Diskriminasi peliputan berita yang konon nota benenya disebut-sebut bertujuan untuk membredel Insan Pers, hingga kini masih terjadi mewarnai Dunia Jurnalistik di Sumatera Utara – Medan.

Padahal Komisi Pemilihan Umum (KPU) Sumut sebelumnya telah melaksanakan penandatanganan kerja sama (MoU) jaminan Keterbukaan Informasi Kublik bersama Komisi Informasi Provinsi (KIP) Sumut di kantor KPU, pada Rabu 14 Agustus 2024, bersama Ketua KIP Sumut Abdul Haris Nasution serta para komisioner lainnya yakni M Syafii Sitorus, Edy Syahputra Sormin, Cut Alma Nurafla Dedy Ardiansyah.

Dengan kondisi seperti ini, menjadi contoh hampir terjadi di semua instansi Pemerintah maupun Swasta yang ada di Provinsi Sumatera Utara – Medan. Melampirkan Sertifikat UKW dan Terverifikasi Dewan Pers, dijadikan syarat utama yang harus dipenuhi Insan Pers untuk bisa bekerjasama dengan Instansi dimaksud.

“Kok bisa??, Apakah Lembaga/Badan Milik Pemerintah sekelas KPU Sumut Merupakan Konstituennya Dewan PERS atau diduga sudah ada kong kalikong sebelumnya, supaya bisa lebih membatasi wartawan di Sumut untuk liputan dan mendapatkan iklan??, Berapa anggaran DIPA-nya itu dan kemana saja dikucurkan selama berapa lama?!”, tegas Bung Joe salah satu wartawan yang dikenal paling anti terhadap pemerintahan yang korup di Provinsi Sumatera Utara.

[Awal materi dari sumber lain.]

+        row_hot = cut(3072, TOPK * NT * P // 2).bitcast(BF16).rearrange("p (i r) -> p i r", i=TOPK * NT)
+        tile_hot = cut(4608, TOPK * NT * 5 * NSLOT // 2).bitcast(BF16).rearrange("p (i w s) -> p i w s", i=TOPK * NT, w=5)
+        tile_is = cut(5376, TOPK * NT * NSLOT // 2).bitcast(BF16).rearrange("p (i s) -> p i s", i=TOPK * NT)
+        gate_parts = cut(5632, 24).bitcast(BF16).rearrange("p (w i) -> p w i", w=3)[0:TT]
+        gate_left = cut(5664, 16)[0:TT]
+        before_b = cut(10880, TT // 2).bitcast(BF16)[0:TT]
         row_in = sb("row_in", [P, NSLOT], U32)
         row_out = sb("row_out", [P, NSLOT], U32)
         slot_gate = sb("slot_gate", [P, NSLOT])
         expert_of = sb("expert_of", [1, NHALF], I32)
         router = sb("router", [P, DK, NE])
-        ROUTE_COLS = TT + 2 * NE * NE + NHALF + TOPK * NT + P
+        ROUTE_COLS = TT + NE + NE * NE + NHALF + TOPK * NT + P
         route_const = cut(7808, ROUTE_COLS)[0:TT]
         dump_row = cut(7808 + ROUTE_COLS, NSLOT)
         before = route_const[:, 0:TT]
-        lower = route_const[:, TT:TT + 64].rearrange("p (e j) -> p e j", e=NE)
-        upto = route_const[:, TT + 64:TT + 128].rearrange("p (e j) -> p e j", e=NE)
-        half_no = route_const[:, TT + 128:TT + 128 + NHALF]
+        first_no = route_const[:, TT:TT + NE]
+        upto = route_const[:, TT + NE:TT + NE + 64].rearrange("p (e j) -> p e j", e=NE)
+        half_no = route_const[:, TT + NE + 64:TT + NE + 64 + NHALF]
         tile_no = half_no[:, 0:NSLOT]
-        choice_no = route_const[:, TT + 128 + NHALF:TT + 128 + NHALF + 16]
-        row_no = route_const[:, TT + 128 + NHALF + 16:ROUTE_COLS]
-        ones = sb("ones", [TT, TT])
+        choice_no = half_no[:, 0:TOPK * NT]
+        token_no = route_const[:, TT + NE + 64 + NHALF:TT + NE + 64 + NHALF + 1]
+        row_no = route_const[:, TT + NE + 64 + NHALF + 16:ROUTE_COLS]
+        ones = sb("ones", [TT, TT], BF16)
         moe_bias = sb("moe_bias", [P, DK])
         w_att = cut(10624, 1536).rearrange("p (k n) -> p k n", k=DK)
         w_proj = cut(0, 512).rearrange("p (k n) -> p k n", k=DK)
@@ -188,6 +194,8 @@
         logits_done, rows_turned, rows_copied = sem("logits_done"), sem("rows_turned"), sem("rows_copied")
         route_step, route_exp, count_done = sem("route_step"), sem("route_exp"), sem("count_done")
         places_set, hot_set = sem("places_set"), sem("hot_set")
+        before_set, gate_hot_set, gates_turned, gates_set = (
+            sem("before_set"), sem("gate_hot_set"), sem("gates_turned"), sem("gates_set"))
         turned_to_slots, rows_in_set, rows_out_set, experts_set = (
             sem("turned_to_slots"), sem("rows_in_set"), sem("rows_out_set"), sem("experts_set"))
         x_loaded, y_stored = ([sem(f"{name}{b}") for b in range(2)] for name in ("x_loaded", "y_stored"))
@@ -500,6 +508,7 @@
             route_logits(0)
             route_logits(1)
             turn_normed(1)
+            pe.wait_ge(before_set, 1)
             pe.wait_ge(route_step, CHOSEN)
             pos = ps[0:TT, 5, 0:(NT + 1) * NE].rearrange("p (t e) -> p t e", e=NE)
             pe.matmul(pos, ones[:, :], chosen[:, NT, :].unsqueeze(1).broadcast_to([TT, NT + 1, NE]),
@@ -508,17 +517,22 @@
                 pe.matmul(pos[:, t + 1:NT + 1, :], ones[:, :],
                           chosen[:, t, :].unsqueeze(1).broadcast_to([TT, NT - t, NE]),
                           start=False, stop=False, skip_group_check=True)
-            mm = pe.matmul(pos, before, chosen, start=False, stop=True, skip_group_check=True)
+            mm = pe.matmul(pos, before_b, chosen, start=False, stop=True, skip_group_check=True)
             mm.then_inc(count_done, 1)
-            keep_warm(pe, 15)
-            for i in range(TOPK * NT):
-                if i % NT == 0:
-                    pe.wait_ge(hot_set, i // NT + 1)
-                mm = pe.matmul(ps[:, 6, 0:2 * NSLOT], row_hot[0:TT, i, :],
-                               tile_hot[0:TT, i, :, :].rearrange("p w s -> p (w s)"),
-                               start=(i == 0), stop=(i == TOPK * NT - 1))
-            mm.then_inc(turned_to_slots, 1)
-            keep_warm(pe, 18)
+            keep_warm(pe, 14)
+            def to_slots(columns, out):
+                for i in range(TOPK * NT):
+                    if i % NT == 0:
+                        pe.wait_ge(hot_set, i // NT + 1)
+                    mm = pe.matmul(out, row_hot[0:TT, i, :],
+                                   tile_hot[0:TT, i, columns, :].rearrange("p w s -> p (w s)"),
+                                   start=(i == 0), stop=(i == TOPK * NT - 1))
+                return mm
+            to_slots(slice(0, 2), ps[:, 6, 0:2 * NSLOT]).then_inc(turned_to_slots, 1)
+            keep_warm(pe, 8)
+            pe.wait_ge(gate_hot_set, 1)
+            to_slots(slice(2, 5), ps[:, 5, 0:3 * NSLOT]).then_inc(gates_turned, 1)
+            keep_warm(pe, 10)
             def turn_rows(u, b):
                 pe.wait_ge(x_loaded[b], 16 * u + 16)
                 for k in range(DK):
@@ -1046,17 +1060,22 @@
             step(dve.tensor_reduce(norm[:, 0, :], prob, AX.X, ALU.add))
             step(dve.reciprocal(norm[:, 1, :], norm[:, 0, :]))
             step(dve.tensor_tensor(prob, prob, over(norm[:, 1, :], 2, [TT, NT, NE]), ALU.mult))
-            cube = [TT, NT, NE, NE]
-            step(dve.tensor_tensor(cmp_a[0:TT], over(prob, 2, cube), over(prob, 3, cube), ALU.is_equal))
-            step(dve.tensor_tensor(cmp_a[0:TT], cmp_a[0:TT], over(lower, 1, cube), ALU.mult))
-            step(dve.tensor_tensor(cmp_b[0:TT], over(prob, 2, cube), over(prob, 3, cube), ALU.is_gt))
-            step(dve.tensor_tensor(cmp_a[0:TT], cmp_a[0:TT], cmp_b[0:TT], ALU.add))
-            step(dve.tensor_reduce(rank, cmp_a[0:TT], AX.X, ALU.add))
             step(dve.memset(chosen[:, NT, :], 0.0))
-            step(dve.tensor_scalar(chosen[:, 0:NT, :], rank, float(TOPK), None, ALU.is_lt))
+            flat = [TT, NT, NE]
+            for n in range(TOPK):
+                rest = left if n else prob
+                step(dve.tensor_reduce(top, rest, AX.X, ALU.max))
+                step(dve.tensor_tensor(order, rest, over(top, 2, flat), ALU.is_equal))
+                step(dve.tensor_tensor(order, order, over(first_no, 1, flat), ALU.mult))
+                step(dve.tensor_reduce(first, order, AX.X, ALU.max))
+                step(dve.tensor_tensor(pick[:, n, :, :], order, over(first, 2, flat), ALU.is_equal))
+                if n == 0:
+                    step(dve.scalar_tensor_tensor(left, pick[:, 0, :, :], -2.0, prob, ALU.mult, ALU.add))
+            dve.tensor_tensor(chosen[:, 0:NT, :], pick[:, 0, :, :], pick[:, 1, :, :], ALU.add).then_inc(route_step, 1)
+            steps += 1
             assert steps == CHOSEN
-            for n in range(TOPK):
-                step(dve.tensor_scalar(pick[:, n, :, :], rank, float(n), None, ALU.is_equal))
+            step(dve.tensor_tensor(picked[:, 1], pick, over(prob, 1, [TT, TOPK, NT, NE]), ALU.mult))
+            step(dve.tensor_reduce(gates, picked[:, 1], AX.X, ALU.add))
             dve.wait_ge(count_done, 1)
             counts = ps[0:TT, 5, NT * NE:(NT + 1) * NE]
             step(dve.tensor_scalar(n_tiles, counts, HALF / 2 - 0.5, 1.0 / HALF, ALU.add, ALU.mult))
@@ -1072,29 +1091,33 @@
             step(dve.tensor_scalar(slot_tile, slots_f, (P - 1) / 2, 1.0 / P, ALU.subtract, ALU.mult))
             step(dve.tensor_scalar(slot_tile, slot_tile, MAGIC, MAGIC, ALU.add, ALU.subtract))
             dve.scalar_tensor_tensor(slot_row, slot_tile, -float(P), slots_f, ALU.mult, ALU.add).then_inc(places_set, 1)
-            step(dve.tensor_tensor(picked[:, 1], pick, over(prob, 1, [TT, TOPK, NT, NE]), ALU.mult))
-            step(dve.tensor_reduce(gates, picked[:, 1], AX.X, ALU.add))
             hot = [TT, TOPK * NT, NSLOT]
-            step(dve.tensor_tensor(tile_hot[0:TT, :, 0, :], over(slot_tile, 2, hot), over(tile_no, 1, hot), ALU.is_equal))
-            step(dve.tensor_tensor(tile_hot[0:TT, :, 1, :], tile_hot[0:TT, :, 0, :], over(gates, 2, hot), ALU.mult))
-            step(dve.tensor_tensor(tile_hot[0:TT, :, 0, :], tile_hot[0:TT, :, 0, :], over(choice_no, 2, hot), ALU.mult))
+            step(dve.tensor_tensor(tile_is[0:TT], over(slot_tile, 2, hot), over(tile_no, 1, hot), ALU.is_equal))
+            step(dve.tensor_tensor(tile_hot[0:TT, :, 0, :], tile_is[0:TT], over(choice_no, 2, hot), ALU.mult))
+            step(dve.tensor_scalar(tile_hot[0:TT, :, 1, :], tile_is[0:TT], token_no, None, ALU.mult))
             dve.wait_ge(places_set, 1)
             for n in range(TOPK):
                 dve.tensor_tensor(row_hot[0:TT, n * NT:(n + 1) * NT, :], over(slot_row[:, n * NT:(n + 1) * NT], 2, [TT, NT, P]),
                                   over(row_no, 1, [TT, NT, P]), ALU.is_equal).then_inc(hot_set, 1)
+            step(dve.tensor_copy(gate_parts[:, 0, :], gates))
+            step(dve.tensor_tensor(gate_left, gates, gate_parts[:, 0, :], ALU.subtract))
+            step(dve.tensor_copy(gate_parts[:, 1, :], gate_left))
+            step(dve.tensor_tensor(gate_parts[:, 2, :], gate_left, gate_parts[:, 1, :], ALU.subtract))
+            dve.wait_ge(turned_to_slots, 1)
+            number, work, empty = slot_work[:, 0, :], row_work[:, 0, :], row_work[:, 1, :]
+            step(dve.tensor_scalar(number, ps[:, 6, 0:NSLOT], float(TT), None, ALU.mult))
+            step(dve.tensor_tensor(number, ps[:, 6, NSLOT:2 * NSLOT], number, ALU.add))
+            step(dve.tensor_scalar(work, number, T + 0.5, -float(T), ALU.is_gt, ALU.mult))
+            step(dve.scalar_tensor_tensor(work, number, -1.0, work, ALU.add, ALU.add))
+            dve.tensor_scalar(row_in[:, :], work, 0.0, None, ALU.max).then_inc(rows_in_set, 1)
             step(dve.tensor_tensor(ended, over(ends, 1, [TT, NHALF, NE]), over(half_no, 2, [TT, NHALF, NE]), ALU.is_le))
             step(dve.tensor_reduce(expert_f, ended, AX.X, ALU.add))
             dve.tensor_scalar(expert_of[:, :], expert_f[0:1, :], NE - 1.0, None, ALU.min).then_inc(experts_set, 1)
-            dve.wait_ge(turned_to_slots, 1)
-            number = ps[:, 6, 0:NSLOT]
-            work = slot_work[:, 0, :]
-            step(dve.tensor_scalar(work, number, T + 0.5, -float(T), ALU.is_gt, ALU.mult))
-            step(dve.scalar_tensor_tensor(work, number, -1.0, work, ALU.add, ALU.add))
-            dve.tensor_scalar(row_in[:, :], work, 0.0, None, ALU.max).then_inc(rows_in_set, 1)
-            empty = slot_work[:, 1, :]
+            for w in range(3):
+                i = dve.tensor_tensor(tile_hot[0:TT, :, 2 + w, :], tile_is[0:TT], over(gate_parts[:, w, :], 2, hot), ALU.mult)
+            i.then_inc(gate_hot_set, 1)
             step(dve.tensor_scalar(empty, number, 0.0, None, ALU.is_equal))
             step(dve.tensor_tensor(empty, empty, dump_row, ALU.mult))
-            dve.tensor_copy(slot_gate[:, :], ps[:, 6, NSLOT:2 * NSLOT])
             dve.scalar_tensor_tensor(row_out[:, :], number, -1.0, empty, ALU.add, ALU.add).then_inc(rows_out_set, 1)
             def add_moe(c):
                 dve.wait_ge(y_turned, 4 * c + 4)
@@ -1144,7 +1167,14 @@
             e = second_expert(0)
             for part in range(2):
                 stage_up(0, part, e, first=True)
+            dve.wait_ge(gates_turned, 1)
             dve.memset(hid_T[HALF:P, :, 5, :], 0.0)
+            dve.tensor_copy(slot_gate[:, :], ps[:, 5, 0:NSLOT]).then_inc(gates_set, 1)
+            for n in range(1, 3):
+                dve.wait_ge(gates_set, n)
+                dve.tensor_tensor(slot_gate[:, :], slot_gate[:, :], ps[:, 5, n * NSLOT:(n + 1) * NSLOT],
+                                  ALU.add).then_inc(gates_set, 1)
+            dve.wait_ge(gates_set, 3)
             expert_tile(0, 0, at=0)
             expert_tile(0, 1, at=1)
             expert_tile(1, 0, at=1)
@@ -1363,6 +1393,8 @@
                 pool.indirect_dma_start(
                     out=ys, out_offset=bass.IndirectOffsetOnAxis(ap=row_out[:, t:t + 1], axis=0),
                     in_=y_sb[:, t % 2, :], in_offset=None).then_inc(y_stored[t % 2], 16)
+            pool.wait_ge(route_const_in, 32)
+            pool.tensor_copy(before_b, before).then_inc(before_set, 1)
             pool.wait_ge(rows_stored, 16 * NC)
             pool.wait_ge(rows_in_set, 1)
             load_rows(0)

Sehingga, seolah-olah persyaratan UKW dan Terverifikasi Dewan Pers, menjadi senjata ampuh, untuk menakut-nakuti Wartawan agar tidak bisa mendekat melakukan peliputan pemberitaan di Instansi dimaksud.

Seperti yang baru saja terjadi di KPU Provinsi Sumut, melalui Kepala Sub Bagian (Kasubbag)
Partisipasi Hubungan Masyarakat (Parhubmas) nya – Ibu RIRIN, disebut-sebut telah melakukan Diskriminasi terhadap Wartawan terkait Peliputan Pemberitaan Kegiatan KPU Provinsi Sumut, saat berlangsungnya acara terkait sosialisasi Pilkada 2024 di Gand Aston City Hall Ballroom, Jum’at (23/8) yang lalu,beberapa awak media termasuk wartawati dari media KPK SIGAP.COM yang ikut hadir meliput juga kecewa dengan kejadian yang menurutnya sangat tidak adil ini, padahal wartawati tersebut sudah lebih awal datang dilokasi mengikuti acara dan bahkan ikut dalam wawancara konfrensi Pers dengan Ketua KPU Sumut hingga selesai, tepatnya didepan ruangan pintu masuk lokasi hotel tempat kegiatan berlangsung, juga ikut menaikkan berita kegiatan tersebut, tapi merasa seperti tidak dianggap ada,” pungkas nya.kepada awak media lain . Dalam hal ini kehadiran mereka seperti dibeda bedakan/ pilih kasih dengan wartawan yang kata Bu Ririn sudah resmi terdaftar di KPU Sumut padahal wartawati KPK SIGAP.COM tersebut juga sudah melayangkan berkas lengkap ke kantor KPU Sumut, yang diterima oleh pak Noval petugas KPU Sumut juga. dan akhirnya sebagian wartawan/i cuma bisa melihat/menonton saja, ketika sebagian wartawan yang hadir antrian dibagi bagi uang transpot oleh panitia KPU Sumut yang di informasikan sebesar Rp.150.000/orang,tepatnya dilokasi ruang acara,dan sebagian lagi para wartawan/i yang disampaikan (Kasubag) Bu Ririn dan Pak Noval yang tidak terdaftar di buku tamu disuruh menjauh saja,,,tidak bisa dapat jatah uang transpot karena beda dengan yang sudah terdaftar namanya di KPU Sumut . Rasanya sangat miris karena wartawan/i lain yang juga meliput semua zonk dan sangat kecewa dengan pelayanan panitia KPU Sumut.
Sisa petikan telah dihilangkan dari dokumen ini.